Habits of High-Performance Groups

I am passionately committed to helping as many people as possible get better at collaboration. Within this larger mission, I am most interested in helping groups collaborate on our most complex and challenging problems. Over the past 17 years, I’ve gotten to work on some crazy hard stuff, from reproductive health in Africa and Southeast Asia to water in California. I’ve learned a ton from doing this work, I continue to be passionate about it, and I’ve developed a lot of sophisticated skills as a result.

However, for the past year, I’ve been focusing most of my energy on encouraging people to practice setting better goals and aligning around success. My Goals + Success Spectrum is already my most popular and widely used toolkit, and yet, through programs like my Good Goal-Setting workshops, I’ve been doubling down on helping people get better at using it and — more importantly — making it a regular habit.

I’ve been getting a lot of funny looks about this, especially from folks who know about my passion around systems and complexity. If I care so much about addressing our most wicked and challenging problems, why am I making such a big deal about something as “basic” and “easy” as setting better goals and aligning around success?

Because most of us don’t do it regularly. (This included me for much of my career, as I explain below. It also includes many of my colleagues, who are otherwise outstanding practitioners.)

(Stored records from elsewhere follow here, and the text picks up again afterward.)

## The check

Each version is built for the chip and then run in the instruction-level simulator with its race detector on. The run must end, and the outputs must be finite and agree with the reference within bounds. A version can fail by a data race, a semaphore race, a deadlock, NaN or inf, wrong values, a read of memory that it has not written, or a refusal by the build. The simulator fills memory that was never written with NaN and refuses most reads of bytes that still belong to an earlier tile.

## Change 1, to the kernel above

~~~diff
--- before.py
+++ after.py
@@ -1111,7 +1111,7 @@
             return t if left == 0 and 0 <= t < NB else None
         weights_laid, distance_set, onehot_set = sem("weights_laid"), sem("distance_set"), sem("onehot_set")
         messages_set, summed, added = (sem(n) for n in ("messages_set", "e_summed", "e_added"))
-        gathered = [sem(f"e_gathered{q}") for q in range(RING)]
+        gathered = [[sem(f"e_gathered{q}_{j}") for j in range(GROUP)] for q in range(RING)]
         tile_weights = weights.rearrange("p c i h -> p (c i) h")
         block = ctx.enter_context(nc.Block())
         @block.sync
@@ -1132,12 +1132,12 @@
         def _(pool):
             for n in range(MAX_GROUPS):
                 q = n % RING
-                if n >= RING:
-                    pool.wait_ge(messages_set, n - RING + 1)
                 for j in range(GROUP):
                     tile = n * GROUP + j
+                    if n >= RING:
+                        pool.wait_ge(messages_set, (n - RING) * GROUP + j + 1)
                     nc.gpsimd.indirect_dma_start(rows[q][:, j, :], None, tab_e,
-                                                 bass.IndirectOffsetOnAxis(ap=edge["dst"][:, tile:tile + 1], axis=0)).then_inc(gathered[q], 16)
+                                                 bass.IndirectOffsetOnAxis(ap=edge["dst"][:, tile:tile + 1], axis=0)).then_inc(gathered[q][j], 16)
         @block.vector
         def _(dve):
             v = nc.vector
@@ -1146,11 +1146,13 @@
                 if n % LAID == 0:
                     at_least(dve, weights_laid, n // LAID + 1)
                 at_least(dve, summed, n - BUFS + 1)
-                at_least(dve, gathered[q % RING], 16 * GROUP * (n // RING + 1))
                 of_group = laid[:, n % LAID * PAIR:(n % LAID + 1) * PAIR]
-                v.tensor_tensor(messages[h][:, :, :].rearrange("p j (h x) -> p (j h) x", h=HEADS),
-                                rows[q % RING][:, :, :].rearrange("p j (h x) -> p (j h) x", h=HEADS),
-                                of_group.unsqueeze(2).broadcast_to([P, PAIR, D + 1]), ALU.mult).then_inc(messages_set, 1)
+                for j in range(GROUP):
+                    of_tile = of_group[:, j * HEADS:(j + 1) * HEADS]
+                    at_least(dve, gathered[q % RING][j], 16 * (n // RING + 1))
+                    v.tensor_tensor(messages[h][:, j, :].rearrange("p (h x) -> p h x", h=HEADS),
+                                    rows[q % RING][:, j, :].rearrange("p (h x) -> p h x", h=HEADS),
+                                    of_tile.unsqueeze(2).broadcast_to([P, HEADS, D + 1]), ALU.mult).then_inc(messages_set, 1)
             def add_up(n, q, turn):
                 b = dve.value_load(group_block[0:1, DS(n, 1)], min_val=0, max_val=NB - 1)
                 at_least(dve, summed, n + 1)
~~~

Because many who are doing it regularly are just going through the motions. We rarely revisit and refine our stated goals, much less hold ourselves accountable to them.

Because much of the group dysfunction I see can often be traced to not setting clear goals and aligning around success regularly or well.

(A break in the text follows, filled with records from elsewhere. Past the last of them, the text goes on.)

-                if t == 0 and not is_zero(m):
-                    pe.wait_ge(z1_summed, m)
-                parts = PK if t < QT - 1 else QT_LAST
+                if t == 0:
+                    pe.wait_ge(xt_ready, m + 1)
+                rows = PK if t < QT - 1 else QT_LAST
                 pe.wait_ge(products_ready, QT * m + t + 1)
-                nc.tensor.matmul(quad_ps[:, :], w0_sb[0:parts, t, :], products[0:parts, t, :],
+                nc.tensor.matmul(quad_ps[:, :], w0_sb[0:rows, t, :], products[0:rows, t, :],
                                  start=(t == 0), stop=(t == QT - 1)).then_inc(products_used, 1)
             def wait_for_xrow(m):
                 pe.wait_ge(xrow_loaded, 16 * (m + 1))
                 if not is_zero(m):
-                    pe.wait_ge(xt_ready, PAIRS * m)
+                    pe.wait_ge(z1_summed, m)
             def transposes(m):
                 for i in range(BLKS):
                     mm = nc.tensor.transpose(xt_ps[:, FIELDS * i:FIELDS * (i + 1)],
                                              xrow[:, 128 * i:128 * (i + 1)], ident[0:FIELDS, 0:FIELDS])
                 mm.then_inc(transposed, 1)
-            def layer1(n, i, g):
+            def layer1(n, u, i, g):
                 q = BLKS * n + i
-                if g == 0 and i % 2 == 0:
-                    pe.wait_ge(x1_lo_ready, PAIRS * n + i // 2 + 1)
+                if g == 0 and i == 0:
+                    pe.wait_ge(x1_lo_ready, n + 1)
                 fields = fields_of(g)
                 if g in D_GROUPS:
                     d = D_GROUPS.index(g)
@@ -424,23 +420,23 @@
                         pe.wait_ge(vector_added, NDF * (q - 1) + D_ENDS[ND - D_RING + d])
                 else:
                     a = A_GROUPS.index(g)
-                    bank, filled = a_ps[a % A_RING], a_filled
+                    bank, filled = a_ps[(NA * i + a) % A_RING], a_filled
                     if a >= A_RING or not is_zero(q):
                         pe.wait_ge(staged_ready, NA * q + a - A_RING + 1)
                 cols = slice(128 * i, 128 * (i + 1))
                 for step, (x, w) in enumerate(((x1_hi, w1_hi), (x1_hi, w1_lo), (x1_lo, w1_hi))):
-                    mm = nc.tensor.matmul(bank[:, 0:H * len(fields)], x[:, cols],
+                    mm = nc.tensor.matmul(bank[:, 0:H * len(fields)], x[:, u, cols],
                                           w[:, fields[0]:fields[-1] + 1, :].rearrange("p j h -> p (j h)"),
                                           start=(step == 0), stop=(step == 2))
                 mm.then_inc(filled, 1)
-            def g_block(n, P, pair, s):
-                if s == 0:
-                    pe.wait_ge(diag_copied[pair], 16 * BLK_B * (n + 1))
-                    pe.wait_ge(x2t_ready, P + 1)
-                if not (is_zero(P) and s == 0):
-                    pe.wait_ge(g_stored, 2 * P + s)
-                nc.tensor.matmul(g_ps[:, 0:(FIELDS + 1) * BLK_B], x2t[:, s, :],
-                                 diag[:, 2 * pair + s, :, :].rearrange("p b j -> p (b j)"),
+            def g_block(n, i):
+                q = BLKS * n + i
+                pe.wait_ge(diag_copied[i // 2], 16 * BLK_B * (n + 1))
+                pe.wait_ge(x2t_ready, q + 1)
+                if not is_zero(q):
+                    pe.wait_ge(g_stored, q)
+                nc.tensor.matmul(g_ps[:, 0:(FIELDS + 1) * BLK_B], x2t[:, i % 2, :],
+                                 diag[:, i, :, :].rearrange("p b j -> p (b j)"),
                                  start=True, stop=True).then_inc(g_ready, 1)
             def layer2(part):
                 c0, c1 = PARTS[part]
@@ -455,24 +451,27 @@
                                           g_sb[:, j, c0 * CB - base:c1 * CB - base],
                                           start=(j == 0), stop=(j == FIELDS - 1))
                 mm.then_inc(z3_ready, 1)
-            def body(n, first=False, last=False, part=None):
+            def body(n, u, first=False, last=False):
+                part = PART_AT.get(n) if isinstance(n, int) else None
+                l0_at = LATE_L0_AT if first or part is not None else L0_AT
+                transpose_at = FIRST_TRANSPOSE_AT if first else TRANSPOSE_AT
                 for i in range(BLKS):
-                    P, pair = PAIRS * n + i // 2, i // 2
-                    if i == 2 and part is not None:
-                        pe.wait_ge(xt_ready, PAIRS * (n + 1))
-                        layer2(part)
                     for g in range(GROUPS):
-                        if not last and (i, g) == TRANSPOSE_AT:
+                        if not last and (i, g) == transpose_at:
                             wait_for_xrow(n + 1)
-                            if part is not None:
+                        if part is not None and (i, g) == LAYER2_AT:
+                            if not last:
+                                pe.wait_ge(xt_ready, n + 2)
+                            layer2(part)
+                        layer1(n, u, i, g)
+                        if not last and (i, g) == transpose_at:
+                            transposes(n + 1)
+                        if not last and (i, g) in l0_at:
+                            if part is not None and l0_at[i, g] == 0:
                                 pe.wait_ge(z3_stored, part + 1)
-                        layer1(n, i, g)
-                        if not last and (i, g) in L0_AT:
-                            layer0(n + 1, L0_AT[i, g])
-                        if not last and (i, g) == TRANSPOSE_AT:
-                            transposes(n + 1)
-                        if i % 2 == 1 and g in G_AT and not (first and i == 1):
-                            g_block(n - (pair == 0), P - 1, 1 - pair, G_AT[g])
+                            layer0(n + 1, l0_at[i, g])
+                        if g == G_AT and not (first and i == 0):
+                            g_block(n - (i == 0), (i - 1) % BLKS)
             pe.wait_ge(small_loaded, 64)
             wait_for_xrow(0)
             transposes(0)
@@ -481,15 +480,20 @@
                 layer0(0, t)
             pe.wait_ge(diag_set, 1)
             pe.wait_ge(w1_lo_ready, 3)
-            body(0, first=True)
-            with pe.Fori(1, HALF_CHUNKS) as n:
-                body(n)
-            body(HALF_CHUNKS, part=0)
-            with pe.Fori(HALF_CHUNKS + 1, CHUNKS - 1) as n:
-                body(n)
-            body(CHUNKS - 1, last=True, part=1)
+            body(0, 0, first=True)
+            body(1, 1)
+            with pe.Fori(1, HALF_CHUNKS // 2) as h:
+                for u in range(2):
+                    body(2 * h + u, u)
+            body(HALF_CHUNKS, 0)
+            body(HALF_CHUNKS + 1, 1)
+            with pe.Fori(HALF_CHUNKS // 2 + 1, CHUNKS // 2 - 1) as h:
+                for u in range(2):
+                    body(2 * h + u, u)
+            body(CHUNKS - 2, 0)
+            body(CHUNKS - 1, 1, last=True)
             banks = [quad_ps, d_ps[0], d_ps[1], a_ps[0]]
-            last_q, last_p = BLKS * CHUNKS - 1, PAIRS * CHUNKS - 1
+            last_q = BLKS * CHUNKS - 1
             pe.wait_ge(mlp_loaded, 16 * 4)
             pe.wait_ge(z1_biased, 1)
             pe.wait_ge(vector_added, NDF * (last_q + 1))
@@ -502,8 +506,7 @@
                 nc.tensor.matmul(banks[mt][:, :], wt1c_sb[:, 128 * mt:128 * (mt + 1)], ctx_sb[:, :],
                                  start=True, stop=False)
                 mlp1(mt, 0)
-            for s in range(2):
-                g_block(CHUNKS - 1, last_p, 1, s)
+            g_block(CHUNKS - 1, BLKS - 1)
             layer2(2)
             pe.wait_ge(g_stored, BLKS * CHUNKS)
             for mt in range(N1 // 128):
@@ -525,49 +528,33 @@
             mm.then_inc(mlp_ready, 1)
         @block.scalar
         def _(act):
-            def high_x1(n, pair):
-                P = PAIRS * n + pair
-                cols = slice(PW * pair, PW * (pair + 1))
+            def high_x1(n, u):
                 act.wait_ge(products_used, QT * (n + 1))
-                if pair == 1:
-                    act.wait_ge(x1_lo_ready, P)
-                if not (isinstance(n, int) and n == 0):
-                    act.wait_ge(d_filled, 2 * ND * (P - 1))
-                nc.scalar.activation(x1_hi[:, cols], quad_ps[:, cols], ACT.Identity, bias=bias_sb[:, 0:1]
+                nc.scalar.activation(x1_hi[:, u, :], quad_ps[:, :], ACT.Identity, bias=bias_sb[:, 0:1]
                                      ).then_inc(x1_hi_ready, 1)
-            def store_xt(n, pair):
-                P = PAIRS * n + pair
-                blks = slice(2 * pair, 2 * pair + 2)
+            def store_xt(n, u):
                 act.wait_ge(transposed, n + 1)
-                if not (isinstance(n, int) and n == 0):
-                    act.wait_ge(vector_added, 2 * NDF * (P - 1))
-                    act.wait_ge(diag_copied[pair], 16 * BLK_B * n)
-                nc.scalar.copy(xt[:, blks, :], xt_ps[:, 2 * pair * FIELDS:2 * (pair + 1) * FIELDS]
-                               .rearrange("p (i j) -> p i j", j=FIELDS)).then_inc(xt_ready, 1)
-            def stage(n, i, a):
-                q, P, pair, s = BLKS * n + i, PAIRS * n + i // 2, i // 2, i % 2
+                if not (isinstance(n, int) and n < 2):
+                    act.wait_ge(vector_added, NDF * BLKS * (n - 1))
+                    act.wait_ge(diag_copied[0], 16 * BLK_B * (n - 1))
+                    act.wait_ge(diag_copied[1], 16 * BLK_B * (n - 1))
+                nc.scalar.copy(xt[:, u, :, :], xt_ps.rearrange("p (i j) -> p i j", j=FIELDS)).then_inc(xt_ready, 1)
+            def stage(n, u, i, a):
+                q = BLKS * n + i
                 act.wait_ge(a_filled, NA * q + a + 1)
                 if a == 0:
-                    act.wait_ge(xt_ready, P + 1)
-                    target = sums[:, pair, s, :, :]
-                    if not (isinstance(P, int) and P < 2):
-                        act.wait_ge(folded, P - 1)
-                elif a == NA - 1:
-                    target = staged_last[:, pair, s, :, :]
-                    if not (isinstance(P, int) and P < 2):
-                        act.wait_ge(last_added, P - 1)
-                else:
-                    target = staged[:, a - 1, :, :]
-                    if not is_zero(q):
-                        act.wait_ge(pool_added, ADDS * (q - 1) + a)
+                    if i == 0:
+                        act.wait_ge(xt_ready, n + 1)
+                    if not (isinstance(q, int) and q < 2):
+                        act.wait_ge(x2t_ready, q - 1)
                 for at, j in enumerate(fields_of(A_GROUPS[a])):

Because doing this regularly and well not only corrects these dysfunctions, it leads to higher performance and better outcomes while also saving groups time.

And finally, because doing this regularly and well does not require consultants or any other form of “expert” (i.e. costly) help. It “simply” requires repetition and intentionality.

Investing in the “Basics” and Eating Humble Pie

In 2012, I co-led a process called the Delta Dialogues, where we tried to get a diverse set of stakeholders around California water issues — including water companies, farmers and fishermen, environmentalists, government officials, and other local community members — to trust each other more. Many of our participants had been at each other’s throats — literally, in some cases —for almost 30 years. About half of our participants were suing each other.

It was a seemingly impossible task for an intractable problem — how to fairly distribute a critical resource, one that is literally required for life — when there isn’t enough of it to go around. I thought that it would require virtuoso performances of our most sophisticated facilitation techniques in order to be successful. We had a very senior, skilled team, and I was excited to see what it would look like for us to perform at our best.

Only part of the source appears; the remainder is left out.